Data shown section start

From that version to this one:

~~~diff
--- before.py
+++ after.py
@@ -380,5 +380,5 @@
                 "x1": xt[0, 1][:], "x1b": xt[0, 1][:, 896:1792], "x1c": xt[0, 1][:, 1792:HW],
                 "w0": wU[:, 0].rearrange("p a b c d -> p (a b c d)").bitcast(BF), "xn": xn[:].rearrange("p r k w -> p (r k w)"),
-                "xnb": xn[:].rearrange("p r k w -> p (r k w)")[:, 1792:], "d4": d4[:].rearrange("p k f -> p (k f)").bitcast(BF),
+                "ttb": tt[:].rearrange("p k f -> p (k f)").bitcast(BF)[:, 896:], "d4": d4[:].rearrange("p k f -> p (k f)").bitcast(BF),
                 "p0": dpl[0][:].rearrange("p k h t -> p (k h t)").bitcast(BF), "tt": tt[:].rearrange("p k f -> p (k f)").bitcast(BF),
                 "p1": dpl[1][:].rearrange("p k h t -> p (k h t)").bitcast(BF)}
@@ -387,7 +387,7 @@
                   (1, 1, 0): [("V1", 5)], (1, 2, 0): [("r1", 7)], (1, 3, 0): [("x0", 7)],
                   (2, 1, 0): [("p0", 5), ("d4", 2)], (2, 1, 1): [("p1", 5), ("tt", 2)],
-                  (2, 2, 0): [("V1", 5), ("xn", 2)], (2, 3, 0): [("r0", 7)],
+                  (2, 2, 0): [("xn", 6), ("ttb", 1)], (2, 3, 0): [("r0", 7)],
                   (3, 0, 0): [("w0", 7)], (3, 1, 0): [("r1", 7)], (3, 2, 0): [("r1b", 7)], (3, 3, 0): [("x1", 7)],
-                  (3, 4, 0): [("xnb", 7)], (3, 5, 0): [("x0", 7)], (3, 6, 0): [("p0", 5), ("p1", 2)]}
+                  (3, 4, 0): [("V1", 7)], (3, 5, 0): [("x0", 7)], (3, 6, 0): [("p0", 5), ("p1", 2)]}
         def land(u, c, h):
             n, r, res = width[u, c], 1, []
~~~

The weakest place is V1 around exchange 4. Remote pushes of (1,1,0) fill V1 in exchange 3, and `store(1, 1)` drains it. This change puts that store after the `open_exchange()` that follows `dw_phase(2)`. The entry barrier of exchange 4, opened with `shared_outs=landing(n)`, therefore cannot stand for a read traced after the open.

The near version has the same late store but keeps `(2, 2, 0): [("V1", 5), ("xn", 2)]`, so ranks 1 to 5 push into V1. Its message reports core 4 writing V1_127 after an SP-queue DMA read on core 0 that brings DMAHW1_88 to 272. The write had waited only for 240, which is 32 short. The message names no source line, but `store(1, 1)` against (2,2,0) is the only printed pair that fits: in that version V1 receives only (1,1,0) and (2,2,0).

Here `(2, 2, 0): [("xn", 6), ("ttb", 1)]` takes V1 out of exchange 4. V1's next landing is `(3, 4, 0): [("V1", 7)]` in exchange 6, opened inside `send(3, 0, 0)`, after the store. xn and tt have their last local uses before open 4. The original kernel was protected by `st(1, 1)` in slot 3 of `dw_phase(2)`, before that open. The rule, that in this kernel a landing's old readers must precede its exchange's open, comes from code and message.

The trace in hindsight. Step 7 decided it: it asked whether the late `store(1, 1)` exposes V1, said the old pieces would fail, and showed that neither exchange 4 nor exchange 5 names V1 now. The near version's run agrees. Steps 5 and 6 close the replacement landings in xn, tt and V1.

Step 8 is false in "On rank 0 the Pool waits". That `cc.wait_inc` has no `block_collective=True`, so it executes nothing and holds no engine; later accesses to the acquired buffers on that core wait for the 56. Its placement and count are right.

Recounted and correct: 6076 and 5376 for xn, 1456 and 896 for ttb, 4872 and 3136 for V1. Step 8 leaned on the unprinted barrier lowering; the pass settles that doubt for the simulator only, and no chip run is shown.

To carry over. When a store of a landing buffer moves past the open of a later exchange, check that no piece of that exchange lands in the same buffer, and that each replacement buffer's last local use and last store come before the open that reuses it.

Data shown section end

(Exercise brief) An exact copy of all the records is the only acceptable answer.

(Task response)
From that version to this one:

~~~diff
--- before.py
+++ after.py
@@ -380,5 +380,5 @@
                 "x1": xt[0, 1][:], "x1b": xt[0, 1][:, 896:1792], "x1c": xt[0, 1][:, 1792:HW],
                 "w0": wU[:, 0].rearrange("p a b c d -> p (a b c d)").bitcast(BF), "xn": xn[:].rearrange("p r k w -> p (r k w)"),
-                "xnb": xn[:].rearrange("p r k w -> p (r k w)")[:, 1792:], "d4": d4[:].rearrange("p k f -> p (k f)").bitcast(BF),
+                "ttb": tt[:].rearrange("p k f -> p (k f)").bitcast(BF)[:, 896:], "d4": d4[:].rearrange("p k f -> p (k f)").bitcast(BF),
                 "p0": dpl[0][:].rearrange("p k h t -> p (k h t)").bitcast(BF), "tt": tt[:].rearrange("p k f -> p (k f)").bitcast(BF),
                 "p1": dpl[1][:].rearrange("p k h t -> p (k h t)").bitcast(BF)}
@@ -387,7 +387,7 @@
                   (1, 1, 0): [("V1", 5)], (1, 2, 0): [("r1", 7)], (1, 3, 0): [("x0", 7)],
                   (2, 1, 0): [("p0", 5), ("d4", 2)], (2, 1, 1): [("p1", 5), ("tt", 2)],
-                  (2, 2, 0): [("V1", 5), ("xn", 2)], (2, 3, 0): [("r0", 7)],
+                  (2, 2, 0): [("xn", 6), ("ttb", 1)], (2, 3, 0): [("r0", 7)],
                   (3, 0, 0): [("w0", 7)], (3, 1, 0): [("r1", 7)], (3, 2, 0): [("r1b", 7)], (3, 3, 0): [("x1", 7)],
-                  (3, 4, 0): [("xnb", 7)], (3, 5, 0): [("x0", 7)], (3, 6, 0): [("p0", 5), ("p1", 2)]}
+                  (3, 4, 0): [("V1", 7)], (3, 5, 0): [("x0", 7)], (3, 6, 0): [("p0", 5), ("p1", 2)]}
         def land(u, c, h):
             n, r, res = width[u, c], 1, []
~~~

The weakest place is V1 around exchange 4. Remote pushes of (1,1,0) fill V1 in exchange 3, and `store(1, 1)` drains it. This change puts that store after the `open_exchange()` that follows `dw_phase(2)`. The entry barrier of exchange 4, opened with `shared_outs=landing(n)`, therefore cannot stand for a read traced after the open.

The near version has the same late store but keeps `(2, 2, 0): [("V1", 5), ("xn", 2)]`, so ranks 1 to 5 push into V1. Its message reports core 4 writing V1_127 after an SP-queue DMA read on core 0 that brings DMAHW1_88 to 272. The write had waited only for 240, which is 32 short. The message names no source line, but `store(1, 1)` against (2,2,0) is the only printed pair that fits: in that version V1 receives only (1,1,0) and (2,2,0).

Here `(2, 2, 0): [("xn", 6), ("ttb", 1)]` takes V1 out of exchange 4. V1's next landing is `(3, 4, 0): [("V1", 7)]` in exchange 6, opened inside `send(3, 0, 0)`, after the store. xn and tt have their last local uses before open 4. The original kernel was protected by `st(1, 1)` in slot 3 of `dw_phase(2)`, before that open. The rule, that in this kernel a landing's old readers must precede its exchange's open, comes from code and message.

The trace in hindsight. Step 7 decided it: it asked whether the late `store(1, 1)` exposes V1, said the old pieces would fail, and showed that neither exchange 4 nor exchange 5 names V1 now. The near version's run agrees. Steps 5 and 6 close the replacement landings in xn, tt and V1.

Step 8 is false in "On rank 0 the Pool waits". That `cc.wait_inc` has no `block_collective=True`, so it executes nothing and holds no engine; later accesses to the acquired buffers on that core wait for the 56. Its placement and count are right.

Recounted and correct: 6076 and 5376 for xn, 1456 and 896 for ttb, 4872 and 3136 for V1. Step 8 leaned on the unprinted barrier lowering; the pass settles that doubt for the simulator only, and no chip run is shown.

To carry over. When a store of a landing buffer moves past the open of a later exchange, check that no piece of that exchange lands in the same buffer, and that each replacement buffer's last local use and last store come before the open that reuses it.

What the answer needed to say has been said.